The Legislative Assembly of El Salvador, dominated by the ruling Nuevas Ideas (NI) party, approved this Tuesday a constitutional reform sent by Salvadoran President Nayib Bukele that allows life sentences in prison for “murderers, rapists and terrorists.”
“We are going to see who supports this reform and who dares to defend that the Constitution continues to prohibit murderers and rapists from remaining in prison,” the president had said. Bukele announced the new measure after the publication of a report prepared by international legal experts with which he has been governing for the last four years.
“Prison for debt, slanderous, proscriptive and all kinds of torture is prohibited. Life sentences will only be imposed on murderers, rapists and terrorists,” establishes the reform to the second paragraph of article 27 of the Constitution approved in a plenary session by 59 pro-government deputies, their allies and including two from the opposition. The approval was given without prior study or debate.
Currently, our security cabinet is presenting to the Legislative Assembly a constitutional reform to endorse life imprisonment (until now prohibited by the Constitution) for murderers, rapists and terrorists.
We will see who supports this reform and…

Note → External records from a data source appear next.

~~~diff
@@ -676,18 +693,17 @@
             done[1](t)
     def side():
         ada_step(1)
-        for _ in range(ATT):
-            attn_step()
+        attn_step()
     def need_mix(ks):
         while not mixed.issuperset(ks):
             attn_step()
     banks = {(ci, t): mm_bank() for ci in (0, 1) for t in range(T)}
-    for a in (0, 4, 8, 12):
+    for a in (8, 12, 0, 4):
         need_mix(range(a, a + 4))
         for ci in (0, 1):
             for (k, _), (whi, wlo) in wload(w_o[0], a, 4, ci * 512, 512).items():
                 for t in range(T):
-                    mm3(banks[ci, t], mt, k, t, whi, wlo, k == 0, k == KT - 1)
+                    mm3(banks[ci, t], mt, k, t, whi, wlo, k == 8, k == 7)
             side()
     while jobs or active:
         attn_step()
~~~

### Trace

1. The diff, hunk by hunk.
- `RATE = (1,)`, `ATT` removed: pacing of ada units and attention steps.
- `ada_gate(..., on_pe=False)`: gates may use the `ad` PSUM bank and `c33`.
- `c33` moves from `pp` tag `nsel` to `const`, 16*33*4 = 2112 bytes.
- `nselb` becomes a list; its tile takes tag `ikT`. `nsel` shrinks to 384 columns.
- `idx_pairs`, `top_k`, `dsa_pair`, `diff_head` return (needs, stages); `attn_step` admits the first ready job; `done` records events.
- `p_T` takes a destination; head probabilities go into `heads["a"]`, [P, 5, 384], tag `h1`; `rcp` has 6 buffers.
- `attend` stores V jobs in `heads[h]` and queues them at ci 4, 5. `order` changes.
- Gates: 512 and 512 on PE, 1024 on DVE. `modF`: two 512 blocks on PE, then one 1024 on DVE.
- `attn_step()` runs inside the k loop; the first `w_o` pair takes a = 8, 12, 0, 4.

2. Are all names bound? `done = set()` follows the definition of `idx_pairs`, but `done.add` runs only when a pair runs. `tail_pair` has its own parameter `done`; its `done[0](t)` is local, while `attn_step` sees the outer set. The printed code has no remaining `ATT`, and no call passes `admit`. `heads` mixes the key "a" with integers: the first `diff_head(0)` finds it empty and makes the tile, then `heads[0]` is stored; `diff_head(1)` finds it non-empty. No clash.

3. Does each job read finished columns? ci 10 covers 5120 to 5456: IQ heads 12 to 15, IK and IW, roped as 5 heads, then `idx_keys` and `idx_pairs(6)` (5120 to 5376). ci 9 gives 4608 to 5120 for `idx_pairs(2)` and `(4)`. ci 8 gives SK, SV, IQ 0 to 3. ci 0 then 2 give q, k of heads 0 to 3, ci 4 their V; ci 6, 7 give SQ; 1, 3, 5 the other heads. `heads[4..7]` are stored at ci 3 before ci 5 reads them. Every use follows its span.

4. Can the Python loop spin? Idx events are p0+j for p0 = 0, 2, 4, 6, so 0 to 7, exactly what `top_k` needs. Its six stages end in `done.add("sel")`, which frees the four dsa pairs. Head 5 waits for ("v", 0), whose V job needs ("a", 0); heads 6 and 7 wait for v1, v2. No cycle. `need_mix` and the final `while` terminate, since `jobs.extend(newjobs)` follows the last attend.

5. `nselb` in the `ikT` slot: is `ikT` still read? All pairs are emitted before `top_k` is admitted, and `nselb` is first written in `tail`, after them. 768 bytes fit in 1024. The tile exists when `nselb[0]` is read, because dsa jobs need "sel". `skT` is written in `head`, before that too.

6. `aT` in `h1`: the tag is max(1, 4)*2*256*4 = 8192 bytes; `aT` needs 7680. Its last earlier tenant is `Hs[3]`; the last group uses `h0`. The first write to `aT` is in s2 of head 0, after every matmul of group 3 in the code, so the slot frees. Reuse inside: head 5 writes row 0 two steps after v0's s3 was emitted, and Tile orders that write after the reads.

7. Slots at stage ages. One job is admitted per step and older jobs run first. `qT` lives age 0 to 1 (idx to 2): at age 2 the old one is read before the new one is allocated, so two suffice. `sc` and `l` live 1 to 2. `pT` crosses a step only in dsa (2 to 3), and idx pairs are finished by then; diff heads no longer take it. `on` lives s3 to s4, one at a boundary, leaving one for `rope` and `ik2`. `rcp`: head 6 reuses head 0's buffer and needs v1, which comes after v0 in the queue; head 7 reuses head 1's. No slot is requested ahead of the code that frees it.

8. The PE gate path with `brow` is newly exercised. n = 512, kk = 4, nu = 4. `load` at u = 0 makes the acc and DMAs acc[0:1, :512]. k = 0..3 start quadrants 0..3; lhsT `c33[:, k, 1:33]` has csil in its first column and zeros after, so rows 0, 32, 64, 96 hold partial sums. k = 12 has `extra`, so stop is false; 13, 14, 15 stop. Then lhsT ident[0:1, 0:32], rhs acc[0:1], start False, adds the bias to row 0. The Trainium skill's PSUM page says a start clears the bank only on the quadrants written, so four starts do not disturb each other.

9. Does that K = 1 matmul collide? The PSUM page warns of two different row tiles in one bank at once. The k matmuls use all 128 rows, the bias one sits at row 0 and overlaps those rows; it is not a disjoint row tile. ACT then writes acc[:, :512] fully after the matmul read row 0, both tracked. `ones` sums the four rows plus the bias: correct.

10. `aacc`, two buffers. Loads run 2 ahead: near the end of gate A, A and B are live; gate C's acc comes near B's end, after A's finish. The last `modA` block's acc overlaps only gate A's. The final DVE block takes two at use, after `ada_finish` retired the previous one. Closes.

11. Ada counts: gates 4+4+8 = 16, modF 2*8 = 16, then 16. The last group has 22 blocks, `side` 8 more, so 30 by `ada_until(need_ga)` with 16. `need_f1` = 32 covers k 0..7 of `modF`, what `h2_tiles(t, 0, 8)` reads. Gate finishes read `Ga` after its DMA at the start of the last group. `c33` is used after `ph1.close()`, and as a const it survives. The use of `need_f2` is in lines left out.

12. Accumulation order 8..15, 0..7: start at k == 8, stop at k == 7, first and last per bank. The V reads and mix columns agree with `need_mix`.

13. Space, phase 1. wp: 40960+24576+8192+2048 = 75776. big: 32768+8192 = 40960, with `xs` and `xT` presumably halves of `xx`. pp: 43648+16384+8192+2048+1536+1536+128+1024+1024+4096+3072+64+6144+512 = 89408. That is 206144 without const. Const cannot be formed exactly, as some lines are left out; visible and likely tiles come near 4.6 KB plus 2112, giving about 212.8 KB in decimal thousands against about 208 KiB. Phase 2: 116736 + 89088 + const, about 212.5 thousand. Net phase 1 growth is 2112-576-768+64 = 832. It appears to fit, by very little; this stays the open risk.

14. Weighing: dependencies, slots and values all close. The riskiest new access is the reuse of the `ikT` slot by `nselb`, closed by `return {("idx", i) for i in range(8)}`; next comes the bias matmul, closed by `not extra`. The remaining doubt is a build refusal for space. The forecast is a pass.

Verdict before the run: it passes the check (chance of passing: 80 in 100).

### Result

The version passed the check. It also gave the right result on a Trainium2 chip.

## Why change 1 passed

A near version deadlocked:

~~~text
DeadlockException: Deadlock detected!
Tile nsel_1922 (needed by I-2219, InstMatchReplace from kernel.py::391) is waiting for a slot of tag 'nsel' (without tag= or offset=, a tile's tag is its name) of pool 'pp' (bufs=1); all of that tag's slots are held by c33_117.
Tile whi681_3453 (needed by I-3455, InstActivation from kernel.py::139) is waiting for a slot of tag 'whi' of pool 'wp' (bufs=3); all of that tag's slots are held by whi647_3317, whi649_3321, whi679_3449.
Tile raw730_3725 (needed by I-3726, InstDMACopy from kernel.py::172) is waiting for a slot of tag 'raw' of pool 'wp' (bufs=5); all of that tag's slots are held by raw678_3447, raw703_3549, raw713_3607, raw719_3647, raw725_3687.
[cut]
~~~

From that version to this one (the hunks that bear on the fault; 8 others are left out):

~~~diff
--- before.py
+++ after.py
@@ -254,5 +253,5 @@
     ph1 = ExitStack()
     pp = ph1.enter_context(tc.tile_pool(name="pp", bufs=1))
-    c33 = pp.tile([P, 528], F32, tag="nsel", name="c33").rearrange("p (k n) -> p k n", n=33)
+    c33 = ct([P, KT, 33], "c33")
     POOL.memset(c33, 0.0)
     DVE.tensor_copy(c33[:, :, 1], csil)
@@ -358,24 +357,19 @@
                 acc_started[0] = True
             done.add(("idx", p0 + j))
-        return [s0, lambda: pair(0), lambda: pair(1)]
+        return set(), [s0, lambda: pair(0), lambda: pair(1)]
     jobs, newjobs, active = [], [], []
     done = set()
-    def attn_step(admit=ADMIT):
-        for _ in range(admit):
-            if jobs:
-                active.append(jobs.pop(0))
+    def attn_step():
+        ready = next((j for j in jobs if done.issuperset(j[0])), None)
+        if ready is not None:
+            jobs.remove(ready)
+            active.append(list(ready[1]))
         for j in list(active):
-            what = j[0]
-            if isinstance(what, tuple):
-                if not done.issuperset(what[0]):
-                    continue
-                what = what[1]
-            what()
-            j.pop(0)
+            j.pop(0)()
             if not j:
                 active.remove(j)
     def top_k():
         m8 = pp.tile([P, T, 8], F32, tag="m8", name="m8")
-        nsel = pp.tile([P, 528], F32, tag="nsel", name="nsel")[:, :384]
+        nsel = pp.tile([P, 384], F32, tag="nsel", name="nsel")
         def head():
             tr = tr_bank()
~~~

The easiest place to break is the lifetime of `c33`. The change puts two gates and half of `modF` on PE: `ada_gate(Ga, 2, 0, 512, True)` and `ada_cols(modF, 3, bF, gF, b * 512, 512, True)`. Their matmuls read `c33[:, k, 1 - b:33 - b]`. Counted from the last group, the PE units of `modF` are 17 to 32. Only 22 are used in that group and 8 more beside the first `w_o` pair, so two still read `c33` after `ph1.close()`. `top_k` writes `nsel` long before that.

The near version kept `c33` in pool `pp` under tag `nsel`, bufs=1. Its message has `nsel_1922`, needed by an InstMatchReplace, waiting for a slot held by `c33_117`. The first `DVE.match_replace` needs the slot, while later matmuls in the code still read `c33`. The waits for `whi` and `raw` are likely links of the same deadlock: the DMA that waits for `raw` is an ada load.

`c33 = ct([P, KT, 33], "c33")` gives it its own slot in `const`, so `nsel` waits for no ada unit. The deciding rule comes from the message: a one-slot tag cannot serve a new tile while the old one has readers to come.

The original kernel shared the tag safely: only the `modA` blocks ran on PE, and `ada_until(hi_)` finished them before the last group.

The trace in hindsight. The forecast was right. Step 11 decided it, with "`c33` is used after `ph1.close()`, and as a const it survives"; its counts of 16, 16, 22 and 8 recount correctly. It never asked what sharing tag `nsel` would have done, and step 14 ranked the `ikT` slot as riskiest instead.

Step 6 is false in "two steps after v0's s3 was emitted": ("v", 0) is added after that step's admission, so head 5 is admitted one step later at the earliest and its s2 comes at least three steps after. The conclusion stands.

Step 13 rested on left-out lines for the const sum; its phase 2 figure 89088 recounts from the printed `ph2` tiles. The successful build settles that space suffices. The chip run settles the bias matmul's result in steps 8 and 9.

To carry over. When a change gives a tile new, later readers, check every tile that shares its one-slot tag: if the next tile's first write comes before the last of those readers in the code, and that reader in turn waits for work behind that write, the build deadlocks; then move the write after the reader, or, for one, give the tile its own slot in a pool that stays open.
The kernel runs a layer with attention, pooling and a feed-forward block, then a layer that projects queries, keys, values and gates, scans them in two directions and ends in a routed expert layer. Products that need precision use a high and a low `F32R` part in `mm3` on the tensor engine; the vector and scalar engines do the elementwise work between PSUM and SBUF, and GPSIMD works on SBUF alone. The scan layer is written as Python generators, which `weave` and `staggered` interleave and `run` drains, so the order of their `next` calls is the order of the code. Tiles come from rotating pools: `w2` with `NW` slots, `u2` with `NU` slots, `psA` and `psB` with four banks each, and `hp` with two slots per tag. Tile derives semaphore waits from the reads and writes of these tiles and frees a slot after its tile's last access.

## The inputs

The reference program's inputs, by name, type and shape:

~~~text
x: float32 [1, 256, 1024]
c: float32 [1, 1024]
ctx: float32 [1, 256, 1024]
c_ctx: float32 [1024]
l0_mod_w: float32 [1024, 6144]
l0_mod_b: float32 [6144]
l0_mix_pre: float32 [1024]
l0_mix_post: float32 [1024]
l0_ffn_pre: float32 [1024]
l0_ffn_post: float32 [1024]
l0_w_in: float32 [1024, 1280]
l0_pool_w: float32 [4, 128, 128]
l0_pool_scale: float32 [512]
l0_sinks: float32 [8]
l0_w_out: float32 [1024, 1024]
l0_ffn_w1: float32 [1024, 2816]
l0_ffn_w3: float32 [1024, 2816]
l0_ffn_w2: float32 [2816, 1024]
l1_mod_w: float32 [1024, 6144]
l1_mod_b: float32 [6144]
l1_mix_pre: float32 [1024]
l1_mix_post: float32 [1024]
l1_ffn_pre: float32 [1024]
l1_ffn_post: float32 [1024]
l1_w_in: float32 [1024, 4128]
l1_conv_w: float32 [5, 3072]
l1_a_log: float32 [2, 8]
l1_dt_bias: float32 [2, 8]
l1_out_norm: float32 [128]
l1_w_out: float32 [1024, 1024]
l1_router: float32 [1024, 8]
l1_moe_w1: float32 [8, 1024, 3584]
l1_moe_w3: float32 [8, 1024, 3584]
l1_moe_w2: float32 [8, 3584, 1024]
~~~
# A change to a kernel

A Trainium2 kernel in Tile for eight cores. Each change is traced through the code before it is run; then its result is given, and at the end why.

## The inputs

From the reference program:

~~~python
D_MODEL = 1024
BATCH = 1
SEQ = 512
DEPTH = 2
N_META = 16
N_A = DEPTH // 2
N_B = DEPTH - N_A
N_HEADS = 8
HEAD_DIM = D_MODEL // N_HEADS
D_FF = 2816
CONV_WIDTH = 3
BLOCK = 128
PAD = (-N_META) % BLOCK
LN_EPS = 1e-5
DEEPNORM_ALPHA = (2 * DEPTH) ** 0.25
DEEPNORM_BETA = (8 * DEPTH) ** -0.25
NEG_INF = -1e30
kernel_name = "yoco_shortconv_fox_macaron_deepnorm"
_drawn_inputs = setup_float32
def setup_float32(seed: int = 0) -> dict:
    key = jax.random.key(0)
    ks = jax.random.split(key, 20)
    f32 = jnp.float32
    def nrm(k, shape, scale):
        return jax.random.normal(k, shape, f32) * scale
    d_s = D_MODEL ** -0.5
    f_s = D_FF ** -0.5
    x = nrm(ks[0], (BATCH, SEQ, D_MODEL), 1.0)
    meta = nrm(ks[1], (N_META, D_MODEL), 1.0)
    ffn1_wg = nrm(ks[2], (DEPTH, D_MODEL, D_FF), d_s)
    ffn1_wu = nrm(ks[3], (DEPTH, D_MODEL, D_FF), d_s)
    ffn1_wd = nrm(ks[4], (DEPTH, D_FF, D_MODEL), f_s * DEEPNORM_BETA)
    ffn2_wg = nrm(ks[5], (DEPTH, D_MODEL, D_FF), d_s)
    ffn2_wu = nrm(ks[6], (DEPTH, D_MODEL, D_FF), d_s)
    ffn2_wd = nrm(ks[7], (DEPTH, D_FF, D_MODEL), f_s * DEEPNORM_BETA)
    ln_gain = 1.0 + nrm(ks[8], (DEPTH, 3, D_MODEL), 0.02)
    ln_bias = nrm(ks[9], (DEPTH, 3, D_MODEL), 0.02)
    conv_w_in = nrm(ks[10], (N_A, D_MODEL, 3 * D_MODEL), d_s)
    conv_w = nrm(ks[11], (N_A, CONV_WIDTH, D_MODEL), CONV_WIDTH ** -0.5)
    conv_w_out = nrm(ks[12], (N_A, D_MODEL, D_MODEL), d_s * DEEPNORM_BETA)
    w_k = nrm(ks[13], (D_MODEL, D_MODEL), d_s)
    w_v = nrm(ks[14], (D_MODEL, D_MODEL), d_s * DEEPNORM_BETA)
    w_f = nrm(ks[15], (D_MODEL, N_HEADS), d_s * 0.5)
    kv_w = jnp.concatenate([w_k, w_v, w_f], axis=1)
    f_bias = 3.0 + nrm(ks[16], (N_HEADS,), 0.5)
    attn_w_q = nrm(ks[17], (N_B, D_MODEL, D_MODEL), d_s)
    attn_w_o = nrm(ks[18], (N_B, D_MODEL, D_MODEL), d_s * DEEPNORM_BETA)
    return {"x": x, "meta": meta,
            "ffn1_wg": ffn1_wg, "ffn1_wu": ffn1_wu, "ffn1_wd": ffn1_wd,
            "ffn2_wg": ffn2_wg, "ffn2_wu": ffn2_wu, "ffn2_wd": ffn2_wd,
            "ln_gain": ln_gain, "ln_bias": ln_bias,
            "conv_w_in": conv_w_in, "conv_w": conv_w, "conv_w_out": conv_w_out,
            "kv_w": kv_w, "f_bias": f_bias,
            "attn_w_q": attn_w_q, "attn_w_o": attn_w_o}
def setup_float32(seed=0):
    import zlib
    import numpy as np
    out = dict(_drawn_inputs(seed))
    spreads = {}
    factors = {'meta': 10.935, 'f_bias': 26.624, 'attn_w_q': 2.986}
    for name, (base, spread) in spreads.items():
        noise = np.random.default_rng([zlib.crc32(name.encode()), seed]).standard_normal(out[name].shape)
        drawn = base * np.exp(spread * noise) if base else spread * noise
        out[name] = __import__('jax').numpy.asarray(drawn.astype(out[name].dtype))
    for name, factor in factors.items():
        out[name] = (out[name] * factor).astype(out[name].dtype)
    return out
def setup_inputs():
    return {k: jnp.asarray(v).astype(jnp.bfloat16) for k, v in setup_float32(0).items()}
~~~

— Nayib Bukele (@nayibbukele)
The Minister of Justice and Security, Gustavo Villatoro, arrived this Tuesday at the Parliament controlled by Bukele to present the constitutional reforms and gave a speech against the organizations that have denounced human rights violations under his Government: “They started here by coming to talk about victims, the rights of victims and they created laws on the rights of victims to end up with the story that the victim was the accused and the perpetrator an agent of authority. There could not be anything more absurd. But their time has come. “What we are doing is irreversible,” the minister said at a press conference in Congress.
Article 27 of the Salvadoran Constitution prohibited life sentences, considering that the penitentiary system is organized with the “objective of correcting criminals, educating them and forming work habits, seeking their readaptation and the prevention of crimes.” The jurisprudence in that country already establishes a limit of 60 years as the maximum sentence for a convicted person, but in December 2025 the Prosecutor’s Office published that it managed to convict up to a group of gang members.
El Salvador faces a legal crisis that could worsen with the new reform. On the one hand, the justice system is collapsed: a report from the Citizen Action organization indicates that by 2025, each prosecutor had an average of 108 cases to investigate, while each public defender has 200 cases. On the other hand, the justice system is co-opted by the Executive: Bukelism controls the police, the prosecutor’s office, the attorney general’s office, the prisons and the judges, which could open the door to irreversible injustices. In fact, the Constitution could not be reformed until January of last year, after the ruling party to enable express reforms like the one it made this day.
Minister Villatoro dedicated his entire speech in Parliament to attacking human rights organizations. “Now we are going to see these organizations defending, as always, violent criminals, rapists, murderers of men, women, terrorists and representatives of criminal organizations: your vote does not count because you do not have any sovereign legitimacy over this country. And I would like to tell you as a citizen, but I have to respect the position that attacks me. I can simply tell you: Go to hell,” he said.
At the end of the plenary session that lasted just over an hour, the deputies sent four laws to study, among them the Juvenile Penal Law, which in the coming days will be reformed to standardize them and contemplate life imprisonment in them.
After the publication of the report that indicates crimes against humanity, the Government launched a campaign throughout the weekend on social networks. Bukele, who does not usually respond to journalistic publications, wrote angrily on his X account: “These organizations that defend human rights, to which many national and international media [The Guardian, France 24, EL PAÍS, los medios de Open Society, entre otros] “They are giving them extensive coverage, and they are being taken up by thousands of local and foreign journalists, activists and politicians, they are demanding that the State of El Salvador release 100% of the gang members captured since the beginning of the Exception Regime.”